Dataset START

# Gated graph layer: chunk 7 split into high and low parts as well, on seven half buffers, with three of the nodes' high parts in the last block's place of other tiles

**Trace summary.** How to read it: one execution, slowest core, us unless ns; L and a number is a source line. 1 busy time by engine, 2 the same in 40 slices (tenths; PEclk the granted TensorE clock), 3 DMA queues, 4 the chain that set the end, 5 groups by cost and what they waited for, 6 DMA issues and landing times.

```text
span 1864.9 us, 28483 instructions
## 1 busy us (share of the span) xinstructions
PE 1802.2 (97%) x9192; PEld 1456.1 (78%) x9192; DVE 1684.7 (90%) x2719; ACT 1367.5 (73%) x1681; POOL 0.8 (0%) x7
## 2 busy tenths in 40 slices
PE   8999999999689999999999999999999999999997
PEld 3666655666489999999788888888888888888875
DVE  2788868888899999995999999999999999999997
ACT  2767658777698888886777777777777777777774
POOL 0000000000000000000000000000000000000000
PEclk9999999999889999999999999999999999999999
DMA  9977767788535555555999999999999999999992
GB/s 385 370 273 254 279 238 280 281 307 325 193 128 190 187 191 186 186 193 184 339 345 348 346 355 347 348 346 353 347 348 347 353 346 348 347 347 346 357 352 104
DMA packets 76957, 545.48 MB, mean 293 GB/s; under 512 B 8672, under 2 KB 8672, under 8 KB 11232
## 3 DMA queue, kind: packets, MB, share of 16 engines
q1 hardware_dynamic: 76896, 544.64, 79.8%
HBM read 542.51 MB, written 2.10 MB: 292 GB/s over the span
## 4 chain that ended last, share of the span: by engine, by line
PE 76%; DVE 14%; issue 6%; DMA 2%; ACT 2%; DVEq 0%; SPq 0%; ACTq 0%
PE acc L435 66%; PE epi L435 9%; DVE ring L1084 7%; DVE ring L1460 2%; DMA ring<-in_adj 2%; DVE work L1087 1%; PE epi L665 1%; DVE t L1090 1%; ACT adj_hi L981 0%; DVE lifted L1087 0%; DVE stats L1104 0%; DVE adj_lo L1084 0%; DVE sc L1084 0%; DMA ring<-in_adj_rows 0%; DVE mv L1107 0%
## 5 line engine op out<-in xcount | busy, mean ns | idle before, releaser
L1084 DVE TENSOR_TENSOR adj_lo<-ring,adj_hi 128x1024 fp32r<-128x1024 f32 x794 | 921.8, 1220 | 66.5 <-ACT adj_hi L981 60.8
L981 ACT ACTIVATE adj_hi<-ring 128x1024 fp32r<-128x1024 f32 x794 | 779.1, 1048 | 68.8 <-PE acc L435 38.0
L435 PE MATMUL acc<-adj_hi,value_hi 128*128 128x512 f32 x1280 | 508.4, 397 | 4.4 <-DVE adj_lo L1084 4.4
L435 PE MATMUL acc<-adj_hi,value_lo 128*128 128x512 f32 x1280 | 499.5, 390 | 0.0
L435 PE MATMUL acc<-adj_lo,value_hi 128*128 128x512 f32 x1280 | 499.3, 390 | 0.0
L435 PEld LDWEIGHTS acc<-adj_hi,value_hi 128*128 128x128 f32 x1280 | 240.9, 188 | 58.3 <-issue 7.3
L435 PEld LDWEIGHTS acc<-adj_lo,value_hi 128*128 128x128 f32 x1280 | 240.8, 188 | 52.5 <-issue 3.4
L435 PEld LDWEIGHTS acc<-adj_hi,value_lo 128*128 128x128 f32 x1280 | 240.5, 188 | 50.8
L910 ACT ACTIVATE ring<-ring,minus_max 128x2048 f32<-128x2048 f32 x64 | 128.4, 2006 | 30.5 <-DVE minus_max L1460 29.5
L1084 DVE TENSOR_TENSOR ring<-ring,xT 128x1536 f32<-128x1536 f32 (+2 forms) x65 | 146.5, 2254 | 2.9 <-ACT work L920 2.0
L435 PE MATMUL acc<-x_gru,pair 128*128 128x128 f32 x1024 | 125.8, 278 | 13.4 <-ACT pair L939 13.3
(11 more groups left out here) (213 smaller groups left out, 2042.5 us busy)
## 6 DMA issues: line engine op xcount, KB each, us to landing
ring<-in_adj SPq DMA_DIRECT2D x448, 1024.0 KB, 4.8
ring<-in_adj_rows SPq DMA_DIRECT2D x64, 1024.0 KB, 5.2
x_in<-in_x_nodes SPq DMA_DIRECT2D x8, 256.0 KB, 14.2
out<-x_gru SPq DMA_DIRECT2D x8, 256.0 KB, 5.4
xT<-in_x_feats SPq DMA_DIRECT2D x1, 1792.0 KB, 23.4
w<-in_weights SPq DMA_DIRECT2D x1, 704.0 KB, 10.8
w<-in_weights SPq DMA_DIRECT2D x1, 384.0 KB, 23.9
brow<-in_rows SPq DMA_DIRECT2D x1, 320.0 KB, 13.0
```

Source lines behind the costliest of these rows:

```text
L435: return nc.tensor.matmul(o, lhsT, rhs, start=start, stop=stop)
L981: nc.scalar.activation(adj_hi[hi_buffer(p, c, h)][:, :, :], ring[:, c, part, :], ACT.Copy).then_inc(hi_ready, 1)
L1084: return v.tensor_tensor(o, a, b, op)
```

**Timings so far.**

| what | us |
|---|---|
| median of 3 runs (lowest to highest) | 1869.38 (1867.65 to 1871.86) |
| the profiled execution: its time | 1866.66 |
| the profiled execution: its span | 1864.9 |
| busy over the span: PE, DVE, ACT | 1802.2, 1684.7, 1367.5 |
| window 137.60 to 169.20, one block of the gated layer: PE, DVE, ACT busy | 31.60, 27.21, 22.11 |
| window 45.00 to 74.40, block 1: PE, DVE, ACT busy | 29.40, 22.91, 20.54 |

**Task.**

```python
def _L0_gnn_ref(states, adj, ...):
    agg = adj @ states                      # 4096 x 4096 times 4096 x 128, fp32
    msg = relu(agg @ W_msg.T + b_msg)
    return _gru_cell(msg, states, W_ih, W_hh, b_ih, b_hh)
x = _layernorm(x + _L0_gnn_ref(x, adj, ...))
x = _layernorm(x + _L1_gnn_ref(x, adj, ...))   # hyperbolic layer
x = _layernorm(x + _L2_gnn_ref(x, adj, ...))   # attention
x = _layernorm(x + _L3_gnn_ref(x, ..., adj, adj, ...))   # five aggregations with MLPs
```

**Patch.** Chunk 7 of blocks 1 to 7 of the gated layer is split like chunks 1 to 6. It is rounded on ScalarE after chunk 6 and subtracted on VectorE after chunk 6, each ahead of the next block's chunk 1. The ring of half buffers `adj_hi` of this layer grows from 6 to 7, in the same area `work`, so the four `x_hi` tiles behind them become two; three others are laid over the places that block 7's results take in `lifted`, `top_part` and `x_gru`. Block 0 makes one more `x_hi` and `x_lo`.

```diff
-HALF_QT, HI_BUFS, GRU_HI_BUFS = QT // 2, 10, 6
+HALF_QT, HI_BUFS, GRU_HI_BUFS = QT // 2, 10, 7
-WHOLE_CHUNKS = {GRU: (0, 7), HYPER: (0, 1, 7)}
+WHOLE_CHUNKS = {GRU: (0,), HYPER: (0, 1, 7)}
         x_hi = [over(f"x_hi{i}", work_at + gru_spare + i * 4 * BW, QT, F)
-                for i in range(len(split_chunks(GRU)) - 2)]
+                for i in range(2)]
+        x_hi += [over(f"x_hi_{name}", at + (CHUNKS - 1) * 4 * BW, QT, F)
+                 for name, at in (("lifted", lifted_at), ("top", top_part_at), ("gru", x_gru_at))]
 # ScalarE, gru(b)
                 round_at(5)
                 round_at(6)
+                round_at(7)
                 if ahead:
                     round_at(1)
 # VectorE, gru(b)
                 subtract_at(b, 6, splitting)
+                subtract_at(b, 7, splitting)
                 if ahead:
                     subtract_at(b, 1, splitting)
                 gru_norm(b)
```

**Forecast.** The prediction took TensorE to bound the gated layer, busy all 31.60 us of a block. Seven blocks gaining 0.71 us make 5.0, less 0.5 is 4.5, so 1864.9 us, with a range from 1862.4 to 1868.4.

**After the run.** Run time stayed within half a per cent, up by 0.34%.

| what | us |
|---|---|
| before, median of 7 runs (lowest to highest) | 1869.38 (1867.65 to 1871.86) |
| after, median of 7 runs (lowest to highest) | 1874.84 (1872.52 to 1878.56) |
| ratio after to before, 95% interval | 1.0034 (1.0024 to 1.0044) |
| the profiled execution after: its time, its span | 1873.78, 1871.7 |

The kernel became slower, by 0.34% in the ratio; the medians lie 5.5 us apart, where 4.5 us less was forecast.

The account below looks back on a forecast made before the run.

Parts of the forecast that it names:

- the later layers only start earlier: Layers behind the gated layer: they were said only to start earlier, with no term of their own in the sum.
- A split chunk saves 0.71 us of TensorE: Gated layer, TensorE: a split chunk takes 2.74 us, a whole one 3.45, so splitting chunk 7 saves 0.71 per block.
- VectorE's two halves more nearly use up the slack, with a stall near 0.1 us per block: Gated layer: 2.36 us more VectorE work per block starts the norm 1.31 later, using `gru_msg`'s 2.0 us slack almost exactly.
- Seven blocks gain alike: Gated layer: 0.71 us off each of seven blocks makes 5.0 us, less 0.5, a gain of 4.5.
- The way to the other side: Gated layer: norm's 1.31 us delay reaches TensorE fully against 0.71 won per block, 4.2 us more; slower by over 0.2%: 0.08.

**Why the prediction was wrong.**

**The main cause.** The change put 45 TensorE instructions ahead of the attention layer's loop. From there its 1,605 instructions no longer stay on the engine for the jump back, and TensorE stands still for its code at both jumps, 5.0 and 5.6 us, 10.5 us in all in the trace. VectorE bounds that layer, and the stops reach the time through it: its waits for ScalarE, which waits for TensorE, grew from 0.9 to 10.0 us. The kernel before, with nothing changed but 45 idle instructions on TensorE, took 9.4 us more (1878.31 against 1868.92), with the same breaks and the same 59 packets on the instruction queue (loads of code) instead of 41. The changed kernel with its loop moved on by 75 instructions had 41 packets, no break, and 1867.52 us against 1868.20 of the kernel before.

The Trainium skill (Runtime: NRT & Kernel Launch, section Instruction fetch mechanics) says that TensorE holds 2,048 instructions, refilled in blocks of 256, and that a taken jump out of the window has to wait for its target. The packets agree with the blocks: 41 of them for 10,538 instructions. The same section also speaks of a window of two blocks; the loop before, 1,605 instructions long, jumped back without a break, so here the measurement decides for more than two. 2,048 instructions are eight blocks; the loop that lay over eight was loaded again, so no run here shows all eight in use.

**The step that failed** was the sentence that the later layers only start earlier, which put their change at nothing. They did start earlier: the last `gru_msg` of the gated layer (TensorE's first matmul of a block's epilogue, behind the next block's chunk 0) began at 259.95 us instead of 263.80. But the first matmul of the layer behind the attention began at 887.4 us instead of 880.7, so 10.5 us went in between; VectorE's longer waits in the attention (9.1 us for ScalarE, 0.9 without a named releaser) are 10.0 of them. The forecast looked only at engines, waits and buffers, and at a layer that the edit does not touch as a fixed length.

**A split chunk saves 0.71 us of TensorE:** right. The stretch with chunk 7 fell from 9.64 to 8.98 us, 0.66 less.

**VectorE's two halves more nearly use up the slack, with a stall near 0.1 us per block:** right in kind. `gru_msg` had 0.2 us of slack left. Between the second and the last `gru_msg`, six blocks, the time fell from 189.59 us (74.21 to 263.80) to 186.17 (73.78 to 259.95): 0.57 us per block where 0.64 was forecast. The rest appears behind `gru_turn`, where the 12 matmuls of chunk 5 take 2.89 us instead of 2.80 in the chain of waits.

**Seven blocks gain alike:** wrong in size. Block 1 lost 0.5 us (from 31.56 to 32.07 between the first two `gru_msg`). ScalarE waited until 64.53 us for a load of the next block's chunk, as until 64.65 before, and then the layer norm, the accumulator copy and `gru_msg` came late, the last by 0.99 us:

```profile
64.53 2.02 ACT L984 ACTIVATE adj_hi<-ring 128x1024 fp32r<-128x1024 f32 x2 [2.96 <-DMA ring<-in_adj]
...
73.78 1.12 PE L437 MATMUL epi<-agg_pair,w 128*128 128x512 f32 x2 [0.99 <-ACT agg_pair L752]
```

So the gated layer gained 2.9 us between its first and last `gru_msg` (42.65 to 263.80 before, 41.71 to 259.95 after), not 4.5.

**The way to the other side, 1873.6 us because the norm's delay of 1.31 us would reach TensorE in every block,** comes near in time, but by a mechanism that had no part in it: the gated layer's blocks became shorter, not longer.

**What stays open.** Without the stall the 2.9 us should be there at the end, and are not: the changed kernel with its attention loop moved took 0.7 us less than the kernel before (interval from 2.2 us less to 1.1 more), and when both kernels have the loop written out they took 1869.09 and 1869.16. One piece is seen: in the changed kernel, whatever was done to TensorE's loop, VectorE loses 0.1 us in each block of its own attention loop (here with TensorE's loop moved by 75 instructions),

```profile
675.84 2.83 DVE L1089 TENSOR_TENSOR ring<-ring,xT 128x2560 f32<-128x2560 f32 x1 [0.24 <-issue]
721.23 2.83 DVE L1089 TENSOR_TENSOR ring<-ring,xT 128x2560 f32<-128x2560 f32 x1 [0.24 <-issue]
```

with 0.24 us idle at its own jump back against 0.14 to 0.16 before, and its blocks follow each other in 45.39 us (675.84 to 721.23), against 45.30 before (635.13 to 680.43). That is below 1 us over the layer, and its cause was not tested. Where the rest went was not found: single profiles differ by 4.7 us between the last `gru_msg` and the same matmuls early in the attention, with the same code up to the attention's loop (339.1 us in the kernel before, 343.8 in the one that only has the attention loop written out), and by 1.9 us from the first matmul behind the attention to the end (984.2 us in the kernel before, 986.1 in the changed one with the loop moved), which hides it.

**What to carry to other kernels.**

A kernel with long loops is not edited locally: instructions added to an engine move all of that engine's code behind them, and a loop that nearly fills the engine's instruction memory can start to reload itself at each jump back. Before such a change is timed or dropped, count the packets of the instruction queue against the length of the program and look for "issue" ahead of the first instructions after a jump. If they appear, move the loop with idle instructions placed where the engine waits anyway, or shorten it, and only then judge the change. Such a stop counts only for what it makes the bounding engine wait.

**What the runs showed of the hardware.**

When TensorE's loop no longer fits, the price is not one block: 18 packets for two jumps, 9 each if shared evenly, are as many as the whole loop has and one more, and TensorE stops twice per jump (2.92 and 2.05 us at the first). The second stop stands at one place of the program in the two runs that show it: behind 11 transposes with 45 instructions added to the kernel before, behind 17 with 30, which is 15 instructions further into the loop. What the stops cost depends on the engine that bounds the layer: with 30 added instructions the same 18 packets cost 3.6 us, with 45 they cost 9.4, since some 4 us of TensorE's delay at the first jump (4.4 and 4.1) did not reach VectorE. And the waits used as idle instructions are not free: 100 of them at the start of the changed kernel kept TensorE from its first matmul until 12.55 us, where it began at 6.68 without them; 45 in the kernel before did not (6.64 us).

Dataset END

■ **Task statement**:
Gather each line of the records holding the string "earlier".

■ **Response to this task**:
- the later layers only start earlier: Layers behind the gated layer: they were said only to start earlier, with no term of their own in the sum.
**The step that failed** was the sentence that the later layers only start earlier, which put their change at nothing. They did start earlier: the last `gru_msg` of the gated layer (TensorE's first matmul of a block's epilogue, behind the next block's chunk 0) began at 259.95 us instead of 263.80. But the first matmul of the layer behind the attention began at 887.4 us instead of 880.7, so 10.5 us went in between; VectorE's longer waits in the attention (9.1 us for ScalarE, 0.9 without a named releaser) are 10.0 of them. The forecast looked only at engines, waits and buffers, and at a layer that the edit does not touch as a fixed length.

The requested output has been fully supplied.